CAMDEN — Maine’s Dept. of Agriculture, Conservation and Forestry will celebrate the state’s annual Arbor Day at the Camden Amphitheater on May 20, and during the ceremony, Camden resident Nancy Caudle-Johnson will recognize several Camden citizens representative of the town’s own tree stewardship efforts.
Camden will host the celebration and Tree City USA awards, as Camden celebrates its 25th Arbor Day and enters its 25th year as a Tree City USA.
The festivities will take place at the Camden Amphitheater Monday, May 20, beginning at 1 p.m.
The amphitheater is a National Historic Landmark. In case of rain, the ceremony will take place inside the Camden Public Library.

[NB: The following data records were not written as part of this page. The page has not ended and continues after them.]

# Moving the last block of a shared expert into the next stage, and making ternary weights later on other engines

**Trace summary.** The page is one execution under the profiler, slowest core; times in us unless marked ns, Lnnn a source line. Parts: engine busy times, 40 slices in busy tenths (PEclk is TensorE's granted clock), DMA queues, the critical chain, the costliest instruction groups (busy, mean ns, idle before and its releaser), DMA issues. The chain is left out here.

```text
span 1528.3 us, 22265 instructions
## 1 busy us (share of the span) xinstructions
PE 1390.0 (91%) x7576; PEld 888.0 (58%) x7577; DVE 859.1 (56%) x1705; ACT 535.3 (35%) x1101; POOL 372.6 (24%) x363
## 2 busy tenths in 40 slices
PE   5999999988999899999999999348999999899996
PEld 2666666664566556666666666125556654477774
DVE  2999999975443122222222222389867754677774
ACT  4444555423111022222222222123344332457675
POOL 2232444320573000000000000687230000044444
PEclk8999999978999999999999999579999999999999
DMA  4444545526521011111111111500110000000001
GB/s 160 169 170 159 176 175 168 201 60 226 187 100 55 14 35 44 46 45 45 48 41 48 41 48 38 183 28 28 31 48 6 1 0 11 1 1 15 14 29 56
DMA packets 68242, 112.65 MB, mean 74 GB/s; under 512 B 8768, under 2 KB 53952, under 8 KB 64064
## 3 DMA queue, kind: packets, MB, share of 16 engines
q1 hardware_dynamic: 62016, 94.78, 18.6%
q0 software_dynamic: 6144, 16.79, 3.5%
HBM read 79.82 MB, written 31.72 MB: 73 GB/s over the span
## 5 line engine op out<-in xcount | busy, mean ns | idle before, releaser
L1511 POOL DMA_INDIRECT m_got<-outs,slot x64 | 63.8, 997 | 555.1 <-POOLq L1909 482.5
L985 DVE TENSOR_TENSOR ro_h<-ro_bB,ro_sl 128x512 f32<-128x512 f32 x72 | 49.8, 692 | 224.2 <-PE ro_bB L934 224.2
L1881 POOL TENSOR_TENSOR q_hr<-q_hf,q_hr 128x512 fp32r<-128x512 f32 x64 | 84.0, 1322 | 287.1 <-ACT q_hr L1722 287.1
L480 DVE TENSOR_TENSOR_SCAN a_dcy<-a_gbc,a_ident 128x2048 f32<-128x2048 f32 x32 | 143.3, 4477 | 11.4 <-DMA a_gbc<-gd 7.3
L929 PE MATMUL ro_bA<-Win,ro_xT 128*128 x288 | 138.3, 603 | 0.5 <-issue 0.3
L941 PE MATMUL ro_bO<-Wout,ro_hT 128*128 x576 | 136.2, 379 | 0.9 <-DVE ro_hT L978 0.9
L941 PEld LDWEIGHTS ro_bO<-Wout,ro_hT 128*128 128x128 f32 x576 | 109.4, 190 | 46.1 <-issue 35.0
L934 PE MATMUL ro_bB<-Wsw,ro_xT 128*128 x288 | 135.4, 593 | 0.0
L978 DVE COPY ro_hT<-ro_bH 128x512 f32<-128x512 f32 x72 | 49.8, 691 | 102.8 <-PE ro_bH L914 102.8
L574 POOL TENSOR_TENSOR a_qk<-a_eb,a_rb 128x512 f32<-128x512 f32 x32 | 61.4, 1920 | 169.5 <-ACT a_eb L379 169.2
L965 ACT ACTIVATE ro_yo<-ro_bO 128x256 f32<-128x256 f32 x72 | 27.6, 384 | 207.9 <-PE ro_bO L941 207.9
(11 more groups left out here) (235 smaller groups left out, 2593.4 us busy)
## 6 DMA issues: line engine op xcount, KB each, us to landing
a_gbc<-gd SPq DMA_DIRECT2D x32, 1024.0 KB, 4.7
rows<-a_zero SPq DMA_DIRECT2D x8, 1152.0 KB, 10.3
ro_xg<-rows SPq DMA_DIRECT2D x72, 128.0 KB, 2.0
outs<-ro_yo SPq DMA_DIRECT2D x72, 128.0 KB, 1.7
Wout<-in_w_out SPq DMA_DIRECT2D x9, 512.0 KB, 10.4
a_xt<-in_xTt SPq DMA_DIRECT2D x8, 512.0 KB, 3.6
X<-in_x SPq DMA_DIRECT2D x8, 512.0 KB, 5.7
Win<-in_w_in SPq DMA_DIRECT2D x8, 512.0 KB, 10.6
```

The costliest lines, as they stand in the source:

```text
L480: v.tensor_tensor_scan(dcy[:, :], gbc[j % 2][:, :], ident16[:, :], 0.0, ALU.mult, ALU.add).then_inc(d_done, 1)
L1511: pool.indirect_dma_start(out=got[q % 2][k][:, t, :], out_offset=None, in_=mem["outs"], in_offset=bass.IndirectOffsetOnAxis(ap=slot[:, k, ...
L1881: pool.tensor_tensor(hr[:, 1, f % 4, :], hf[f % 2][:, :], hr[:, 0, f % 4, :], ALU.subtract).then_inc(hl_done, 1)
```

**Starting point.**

Project Canopy Director Jan Ames Santerre will present the Tree City USA awards to Maine’s 18 qualifying municipalities. Gov. Janet Mills has been invited to present this year’s Frank Knight Excellence in Community Forestry Award, as well.
May 20 is Camden’s official Arbor Day, proclaimed by the Camden Select Board.
“I’m delight that Project Canopy chose Camden for this year’s celebration,” said Caudle-Johnson, in a news release. “The beautiful Camden Amphitheater, with its wonderful trees, is the perfect location and we are grateful to the Camden Public Library for offering it. It presents a unique opportunity to share our treasured trees capes with people from across Maine.”
In recognition of the event, Maine is donating a tree to Camden, a Prairie Dream paper birch to be planted in the amphitheater. Treekeepers LLC, of Camden, is donating the planting.
Following the program, Library Parks Director Dave Jackson and Arborist Douglas Johnson will lead a guided tour of the library parks, pointing out historic details and unique trees,
The terraced amphitheater was designed by landscape architect Fletcher Steele, while the adjacent Harbor Park and Camden Library grounds were designed by Olmsted Brothers.
Camden benefactor Mary Lousie Curtis Zimbalist Bok purchased the properties, hired the architects, and gifted the work to the town.
The landscapes were constructed in the 1930s with local labor and planted with full-grown trees transported from the local countryside by ox cart.
Timing of Arbor Day varies across the world, according to the planting season.
Maine’s official Arbore Week is celebrated the third full week in May. During the same week, Maine communities that qualify for Tree City USA hold Arbor Day celebrations.
Tree City USA flags will fly over the Camden town office, on the Village Free, and in Harbor Park from May 19–26, in recognition of Maine’s Arbor Week. Tree City USA signs are posted on Route 1 at the north and south entries to the Village, and a walnut plaque in the town office displays each year’s award.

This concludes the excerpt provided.